ACTIVITY —
Transcribe, word for word and without additions, each line below from the one containing "- PE: the first" through the one containing "5. Layer 0 no", both ends included.
** DATASET ENTRIES follows **
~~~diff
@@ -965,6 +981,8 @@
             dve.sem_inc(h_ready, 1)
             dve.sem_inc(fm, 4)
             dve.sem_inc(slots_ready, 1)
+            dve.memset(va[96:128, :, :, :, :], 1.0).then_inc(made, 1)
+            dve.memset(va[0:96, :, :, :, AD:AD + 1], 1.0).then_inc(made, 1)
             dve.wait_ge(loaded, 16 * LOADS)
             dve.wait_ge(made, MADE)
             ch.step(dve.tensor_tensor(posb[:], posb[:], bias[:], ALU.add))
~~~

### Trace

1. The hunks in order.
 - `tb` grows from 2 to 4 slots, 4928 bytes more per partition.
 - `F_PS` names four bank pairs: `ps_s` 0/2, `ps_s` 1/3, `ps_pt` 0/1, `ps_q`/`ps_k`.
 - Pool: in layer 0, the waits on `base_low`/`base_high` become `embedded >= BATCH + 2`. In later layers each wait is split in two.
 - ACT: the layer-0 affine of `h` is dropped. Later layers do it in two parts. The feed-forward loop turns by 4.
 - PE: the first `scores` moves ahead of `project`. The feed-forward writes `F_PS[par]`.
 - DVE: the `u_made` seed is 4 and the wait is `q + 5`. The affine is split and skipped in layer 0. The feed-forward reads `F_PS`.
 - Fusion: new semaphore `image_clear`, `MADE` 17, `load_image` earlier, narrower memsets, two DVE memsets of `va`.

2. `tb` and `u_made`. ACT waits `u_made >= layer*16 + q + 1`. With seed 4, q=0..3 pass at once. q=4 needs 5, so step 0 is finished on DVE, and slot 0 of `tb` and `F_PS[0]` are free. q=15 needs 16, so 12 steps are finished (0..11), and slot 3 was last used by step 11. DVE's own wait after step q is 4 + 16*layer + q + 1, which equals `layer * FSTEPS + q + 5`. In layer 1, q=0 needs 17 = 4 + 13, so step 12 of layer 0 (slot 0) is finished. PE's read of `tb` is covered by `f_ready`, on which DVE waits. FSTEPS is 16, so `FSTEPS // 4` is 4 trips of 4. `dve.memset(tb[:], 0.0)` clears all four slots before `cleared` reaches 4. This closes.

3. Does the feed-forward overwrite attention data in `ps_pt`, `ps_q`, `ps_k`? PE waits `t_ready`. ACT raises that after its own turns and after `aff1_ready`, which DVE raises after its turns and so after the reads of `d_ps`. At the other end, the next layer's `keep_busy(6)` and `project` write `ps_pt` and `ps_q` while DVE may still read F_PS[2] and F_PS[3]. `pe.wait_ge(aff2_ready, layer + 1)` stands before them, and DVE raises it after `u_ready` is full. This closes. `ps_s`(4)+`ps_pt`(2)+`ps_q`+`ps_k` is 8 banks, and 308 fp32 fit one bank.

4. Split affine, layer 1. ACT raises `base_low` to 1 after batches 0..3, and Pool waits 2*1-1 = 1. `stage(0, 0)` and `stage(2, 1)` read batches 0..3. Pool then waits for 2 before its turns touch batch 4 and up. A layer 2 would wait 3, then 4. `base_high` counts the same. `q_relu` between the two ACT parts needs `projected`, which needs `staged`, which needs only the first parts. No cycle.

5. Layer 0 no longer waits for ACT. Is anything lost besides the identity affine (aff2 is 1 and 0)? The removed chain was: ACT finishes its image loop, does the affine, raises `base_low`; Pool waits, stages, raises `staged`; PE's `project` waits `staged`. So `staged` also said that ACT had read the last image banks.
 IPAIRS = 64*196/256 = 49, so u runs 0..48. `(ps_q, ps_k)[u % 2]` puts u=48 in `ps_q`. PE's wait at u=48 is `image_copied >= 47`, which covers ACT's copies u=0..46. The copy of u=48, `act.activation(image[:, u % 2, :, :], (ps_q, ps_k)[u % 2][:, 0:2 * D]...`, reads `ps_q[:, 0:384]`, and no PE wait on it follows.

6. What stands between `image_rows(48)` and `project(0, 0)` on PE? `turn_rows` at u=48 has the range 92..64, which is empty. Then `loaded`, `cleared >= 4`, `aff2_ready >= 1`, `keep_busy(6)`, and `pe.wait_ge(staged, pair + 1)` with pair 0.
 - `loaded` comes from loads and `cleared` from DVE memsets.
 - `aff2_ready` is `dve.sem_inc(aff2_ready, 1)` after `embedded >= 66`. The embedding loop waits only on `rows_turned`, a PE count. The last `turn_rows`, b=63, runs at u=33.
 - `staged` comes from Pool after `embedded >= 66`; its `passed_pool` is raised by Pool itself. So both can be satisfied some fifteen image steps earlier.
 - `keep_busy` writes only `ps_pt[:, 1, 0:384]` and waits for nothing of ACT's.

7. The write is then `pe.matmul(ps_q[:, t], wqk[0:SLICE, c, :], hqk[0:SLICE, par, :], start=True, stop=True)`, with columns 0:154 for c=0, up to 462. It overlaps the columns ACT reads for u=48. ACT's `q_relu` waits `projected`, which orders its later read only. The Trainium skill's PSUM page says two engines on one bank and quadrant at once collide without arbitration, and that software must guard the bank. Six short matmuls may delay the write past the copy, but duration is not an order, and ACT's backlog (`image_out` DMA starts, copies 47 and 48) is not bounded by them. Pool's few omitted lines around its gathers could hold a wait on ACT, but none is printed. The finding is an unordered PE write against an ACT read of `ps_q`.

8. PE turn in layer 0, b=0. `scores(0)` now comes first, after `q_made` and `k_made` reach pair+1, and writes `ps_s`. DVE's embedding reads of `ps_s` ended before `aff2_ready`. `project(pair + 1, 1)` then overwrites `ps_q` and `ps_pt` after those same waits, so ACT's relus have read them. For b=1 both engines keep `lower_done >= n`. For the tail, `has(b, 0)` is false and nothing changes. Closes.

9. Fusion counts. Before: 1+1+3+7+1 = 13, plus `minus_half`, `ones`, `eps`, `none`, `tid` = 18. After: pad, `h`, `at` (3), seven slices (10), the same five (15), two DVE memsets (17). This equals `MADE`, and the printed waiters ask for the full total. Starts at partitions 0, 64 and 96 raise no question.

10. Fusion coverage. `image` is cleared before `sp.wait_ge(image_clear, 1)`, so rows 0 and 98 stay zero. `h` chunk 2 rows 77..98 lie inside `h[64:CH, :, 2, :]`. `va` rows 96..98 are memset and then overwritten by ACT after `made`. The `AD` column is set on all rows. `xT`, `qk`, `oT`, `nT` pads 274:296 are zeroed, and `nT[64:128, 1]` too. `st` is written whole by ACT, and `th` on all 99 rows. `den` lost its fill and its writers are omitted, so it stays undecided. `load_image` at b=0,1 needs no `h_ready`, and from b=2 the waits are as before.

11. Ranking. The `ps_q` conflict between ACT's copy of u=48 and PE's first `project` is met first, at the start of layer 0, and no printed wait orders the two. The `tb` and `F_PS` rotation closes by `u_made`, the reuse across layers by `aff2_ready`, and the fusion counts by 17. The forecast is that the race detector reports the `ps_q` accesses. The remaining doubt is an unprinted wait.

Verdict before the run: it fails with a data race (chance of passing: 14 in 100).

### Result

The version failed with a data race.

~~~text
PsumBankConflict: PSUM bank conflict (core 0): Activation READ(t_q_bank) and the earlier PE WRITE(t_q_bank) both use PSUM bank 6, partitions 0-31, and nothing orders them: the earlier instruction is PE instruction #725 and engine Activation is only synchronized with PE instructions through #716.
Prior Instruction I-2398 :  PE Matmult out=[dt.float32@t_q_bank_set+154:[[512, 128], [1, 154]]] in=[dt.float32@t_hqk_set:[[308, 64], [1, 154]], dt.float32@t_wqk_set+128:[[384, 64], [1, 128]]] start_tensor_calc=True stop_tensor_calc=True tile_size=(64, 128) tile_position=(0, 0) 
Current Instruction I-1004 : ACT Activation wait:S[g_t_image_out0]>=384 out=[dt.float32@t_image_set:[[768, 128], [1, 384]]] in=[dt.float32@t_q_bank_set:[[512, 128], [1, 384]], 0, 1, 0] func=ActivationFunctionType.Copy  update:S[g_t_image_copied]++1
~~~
** End of DATASET ENTRIES **
EXERCISE OUTPUT —
 - PE: the first `scores` moves ahead of `project`. The feed-forward writes `F_PS[par]`.
 - DVE: the `u_made` seed is 4 and the wait is `q + 5`. The affine is split and skipped in layer 0. The feed-forward reads `F_PS`.
 - Fusion: new semaphore `image_clear`, `MADE` 17, `load_image` earlier, narrower memsets, two DVE memsets of `va`.

2. `tb` and `u_made`. ACT waits `u_made >= layer*16 + q + 1`. With seed 4, q=0..3 pass at once. q=4 needs 5, so step 0 is finished on DVE, and slot 0 of `tb` and `F_PS[0]` are free. q=15 needs 16, so 12 steps are finished (0..11), and slot 3 was last used by step 11. DVE's own wait after step q is 4 + 16*layer + q + 1, which equals `layer * FSTEPS + q + 5`. In layer 1, q=0 needs 17 = 4 + 13, so step 12 of layer 0 (slot 0) is finished. PE's read of `tb` is covered by `f_ready`, on which DVE waits. FSTEPS is 16, so `FSTEPS // 4` is 4 trips of 4. `dve.memset(tb[:], 0.0)` clears all four slots before `cleared` reaches 4. This closes.

3. Does the feed-forward overwrite attention data in `ps_pt`, `ps_q`, `ps_k`? PE waits `t_ready`. ACT raises that after its own turns and after `aff1_ready`, which DVE raises after its turns and so after the reads of `d_ps`. At the other end, the next layer's `keep_busy(6)` and `project` write `ps_pt` and `ps_q` while DVE may still read F_PS[2] and F_PS[3]. `pe.wait_ge(aff2_ready, layer + 1)` stands before them, and DVE raises it after `u_ready` is full. This closes. `ps_s`(4)+`ps_pt`(2)+`ps_q`+`ps_k` is 8 banks, and 308 fp32 fit one bank.

4. Split affine, layer 1. ACT raises `base_low` to 1 after batches 0..3, and Pool waits 2*1-1 = 1. `stage(0, 0)` and `stage(2, 1)` read batches 0..3. Pool then waits for 2 before its turns touch batch 4 and up. A layer 2 would wait 3, then 4. `base_high` counts the same. `q_relu` between the two ACT parts needs `projected`, which needs `staged`, which needs only the first parts. No cycle.

5. Layer 0 no longer waits for ACT. Is anything lost besides the identity affine (aff2 is 1 and 0)? The removed chain was: ACT finishes its image loop, does the affine, raises `base_low`; Pool waits, stages, raises `staged`; PE's `project` waits `staged`. So `staged` also said that ACT had read the last image banks.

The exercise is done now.